Sui iuris is een term die is afgeleid van Latijnse wortels, waarvan de gelijkwaardigheid voor onze taal zou zijn "van eigen recht", een woord dat veel wordt gebruikt in de tak van het Romeinse recht. Sui iuris wordt begrepen, of beter gezegd, het wordt als zodanig toegeschreven aan die persoon die in de tijd van het Romeinse Rijk niet onderworpen, gedomineerd of onderworpen was aan het gezag of mandaat van anderen, dat wil zeggen, zij stonden niet onder de heerschappij van het land. macht van een ander individu in het bijzonder. De mensen aan wie sui iuris was toegekend, hadden de autoriteit en macht om te beslissen over hun daden, die in vergelijking met de mensen die als "alieni iuris" werden geclassificeerd, dat recht niet genoten, dat wil zeggen dat ze volledig werden onderworpen onder het regime. van anderen.
Elke man sui iuris werd de paterfamilias genoemd, of hij nu wel of geen kinderen had en of hij al dan niet de wettelijke leeftijd had; Deze mannelijke figuren hadden volledige rechtsbevoegdheid, naast de beroemde "status libertatis", die zinspeelde op hun vrijheid, en de "status civitratis", wat betekende dat ze Romeinse burgers waren. Deze titel werd hun toegekend toen ze vrij waren van autoriteit over hen, hetzij door de dood van hun mannelijke voorouders, hetzij door emancipatie.

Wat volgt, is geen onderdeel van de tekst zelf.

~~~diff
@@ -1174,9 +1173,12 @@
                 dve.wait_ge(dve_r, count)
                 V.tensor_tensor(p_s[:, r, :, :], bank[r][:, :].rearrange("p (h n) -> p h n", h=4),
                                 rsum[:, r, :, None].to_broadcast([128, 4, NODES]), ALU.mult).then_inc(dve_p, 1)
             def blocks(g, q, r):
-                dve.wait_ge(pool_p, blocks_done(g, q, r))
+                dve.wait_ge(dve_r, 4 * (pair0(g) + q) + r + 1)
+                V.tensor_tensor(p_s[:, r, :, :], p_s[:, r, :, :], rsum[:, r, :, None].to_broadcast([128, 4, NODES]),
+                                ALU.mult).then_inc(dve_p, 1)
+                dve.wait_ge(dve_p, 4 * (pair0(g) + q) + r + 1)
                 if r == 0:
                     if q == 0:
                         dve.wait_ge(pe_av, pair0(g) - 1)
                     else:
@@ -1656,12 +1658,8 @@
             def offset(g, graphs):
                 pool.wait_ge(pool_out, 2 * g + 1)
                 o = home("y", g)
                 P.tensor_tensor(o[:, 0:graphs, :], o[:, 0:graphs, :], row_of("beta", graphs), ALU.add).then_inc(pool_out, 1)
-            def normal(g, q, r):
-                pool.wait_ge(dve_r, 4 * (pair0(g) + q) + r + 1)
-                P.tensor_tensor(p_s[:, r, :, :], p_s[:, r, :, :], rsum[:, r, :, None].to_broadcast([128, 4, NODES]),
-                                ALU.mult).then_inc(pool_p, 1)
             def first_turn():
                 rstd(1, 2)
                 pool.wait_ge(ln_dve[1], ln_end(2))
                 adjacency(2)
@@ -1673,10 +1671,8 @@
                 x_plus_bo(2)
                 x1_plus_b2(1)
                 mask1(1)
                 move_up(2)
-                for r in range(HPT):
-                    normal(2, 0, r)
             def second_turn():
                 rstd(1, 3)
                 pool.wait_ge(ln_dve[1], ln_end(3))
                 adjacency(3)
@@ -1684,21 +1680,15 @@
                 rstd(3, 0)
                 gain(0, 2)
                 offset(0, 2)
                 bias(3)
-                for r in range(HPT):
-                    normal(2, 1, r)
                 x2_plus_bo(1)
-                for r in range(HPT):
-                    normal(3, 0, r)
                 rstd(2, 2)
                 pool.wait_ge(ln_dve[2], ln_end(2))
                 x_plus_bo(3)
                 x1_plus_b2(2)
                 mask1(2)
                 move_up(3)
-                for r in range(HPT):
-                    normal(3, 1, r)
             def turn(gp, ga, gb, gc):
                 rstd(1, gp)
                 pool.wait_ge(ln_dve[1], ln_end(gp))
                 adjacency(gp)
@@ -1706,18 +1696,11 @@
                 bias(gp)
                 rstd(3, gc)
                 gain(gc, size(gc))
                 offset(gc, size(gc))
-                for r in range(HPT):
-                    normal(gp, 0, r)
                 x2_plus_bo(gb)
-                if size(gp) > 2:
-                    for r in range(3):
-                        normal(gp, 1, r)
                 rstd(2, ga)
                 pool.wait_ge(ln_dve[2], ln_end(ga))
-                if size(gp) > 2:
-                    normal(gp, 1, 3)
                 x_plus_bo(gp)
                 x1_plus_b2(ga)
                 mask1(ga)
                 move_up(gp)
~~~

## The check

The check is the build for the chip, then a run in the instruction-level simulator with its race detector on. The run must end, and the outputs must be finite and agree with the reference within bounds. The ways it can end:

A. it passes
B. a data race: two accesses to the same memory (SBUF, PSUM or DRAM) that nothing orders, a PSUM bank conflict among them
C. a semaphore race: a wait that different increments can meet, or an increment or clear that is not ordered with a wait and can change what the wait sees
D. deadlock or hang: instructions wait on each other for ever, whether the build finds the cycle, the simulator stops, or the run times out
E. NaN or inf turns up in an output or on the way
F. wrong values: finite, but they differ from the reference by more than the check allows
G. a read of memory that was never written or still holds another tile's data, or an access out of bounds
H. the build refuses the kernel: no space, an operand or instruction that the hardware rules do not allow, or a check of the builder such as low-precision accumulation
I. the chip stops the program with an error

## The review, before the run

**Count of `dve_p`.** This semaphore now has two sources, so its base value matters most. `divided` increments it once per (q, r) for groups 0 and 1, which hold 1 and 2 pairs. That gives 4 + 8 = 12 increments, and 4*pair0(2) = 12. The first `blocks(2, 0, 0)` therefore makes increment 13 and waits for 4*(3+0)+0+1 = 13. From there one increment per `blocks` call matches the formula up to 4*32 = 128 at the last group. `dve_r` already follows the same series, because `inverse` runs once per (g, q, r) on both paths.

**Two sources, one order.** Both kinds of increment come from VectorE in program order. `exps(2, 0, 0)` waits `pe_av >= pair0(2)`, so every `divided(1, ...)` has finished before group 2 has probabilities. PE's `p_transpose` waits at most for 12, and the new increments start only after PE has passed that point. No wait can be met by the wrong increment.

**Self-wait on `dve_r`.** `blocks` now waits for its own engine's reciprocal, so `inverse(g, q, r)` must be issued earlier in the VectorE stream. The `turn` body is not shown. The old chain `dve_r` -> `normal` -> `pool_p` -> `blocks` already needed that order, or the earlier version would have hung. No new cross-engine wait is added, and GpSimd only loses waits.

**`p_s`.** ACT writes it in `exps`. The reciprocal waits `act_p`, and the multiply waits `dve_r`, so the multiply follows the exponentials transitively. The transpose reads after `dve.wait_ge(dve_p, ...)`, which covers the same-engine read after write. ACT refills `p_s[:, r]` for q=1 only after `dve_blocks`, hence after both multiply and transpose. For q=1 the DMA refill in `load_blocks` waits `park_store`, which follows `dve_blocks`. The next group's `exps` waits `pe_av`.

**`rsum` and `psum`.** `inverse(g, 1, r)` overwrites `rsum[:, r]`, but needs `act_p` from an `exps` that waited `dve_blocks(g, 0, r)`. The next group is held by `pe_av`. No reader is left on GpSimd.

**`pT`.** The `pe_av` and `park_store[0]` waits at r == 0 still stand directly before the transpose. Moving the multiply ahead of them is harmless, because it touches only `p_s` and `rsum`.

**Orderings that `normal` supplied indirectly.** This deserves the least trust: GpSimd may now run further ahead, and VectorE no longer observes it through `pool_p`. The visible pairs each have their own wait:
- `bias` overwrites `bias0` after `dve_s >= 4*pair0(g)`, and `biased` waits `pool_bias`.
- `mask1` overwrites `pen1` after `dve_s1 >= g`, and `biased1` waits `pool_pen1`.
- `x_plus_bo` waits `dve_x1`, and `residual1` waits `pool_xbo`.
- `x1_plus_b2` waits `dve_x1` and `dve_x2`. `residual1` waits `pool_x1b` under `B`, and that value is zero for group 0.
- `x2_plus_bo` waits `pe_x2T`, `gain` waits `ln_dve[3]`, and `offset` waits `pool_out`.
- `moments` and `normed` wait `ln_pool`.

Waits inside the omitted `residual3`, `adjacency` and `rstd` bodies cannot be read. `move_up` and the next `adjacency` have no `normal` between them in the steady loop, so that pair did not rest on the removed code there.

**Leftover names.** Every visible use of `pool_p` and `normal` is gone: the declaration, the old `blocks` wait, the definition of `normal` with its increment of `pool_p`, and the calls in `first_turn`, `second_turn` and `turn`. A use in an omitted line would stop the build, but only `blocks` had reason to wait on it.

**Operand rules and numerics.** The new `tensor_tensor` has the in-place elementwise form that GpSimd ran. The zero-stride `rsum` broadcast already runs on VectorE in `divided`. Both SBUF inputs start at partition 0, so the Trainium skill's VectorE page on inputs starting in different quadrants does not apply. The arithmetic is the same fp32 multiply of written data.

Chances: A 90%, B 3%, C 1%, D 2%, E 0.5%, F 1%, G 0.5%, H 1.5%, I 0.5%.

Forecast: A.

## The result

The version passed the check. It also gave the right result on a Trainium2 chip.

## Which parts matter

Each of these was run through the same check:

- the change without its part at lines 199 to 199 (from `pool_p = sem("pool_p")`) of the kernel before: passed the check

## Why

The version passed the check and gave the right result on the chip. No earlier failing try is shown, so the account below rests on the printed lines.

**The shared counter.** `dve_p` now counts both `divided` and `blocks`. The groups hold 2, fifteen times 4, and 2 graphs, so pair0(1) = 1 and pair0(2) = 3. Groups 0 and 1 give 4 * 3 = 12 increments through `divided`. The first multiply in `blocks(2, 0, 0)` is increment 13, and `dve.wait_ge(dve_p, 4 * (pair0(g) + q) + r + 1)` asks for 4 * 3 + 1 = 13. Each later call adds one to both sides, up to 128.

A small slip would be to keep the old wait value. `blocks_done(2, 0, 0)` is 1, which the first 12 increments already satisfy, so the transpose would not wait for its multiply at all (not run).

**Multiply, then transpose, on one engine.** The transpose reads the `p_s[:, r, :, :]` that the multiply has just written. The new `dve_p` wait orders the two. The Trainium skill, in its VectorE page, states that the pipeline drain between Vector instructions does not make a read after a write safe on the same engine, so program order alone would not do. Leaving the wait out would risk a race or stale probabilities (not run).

Aan de andere kant kan de vrouwelijke figuur ook sui iuris zijn, maar in het geval dat ze niet onder het domein van een bepaalde autoriteit valt, betekent dit dat ze de titel van 'paterfamilias' niet mochten dragen, hoewel ze het gezinshoofdschap niet kon uitoefenen.. Deze persoon, die een vrije burger was en de naam sui iuris genoot, werd ook geclassificeerd als een "optimale iure" persoon wiens betekenis verwees naar het volledige genot van elk van de bestaande private en publieke rechten. Dit had de mogelijkheid om de vier belangrijkste bevoegdheden van de Romeinse wetgeving te bezitten, namelijk: "La Patria potestas", "La Manus maritalis", La Dominica potestas en "el Mancipium".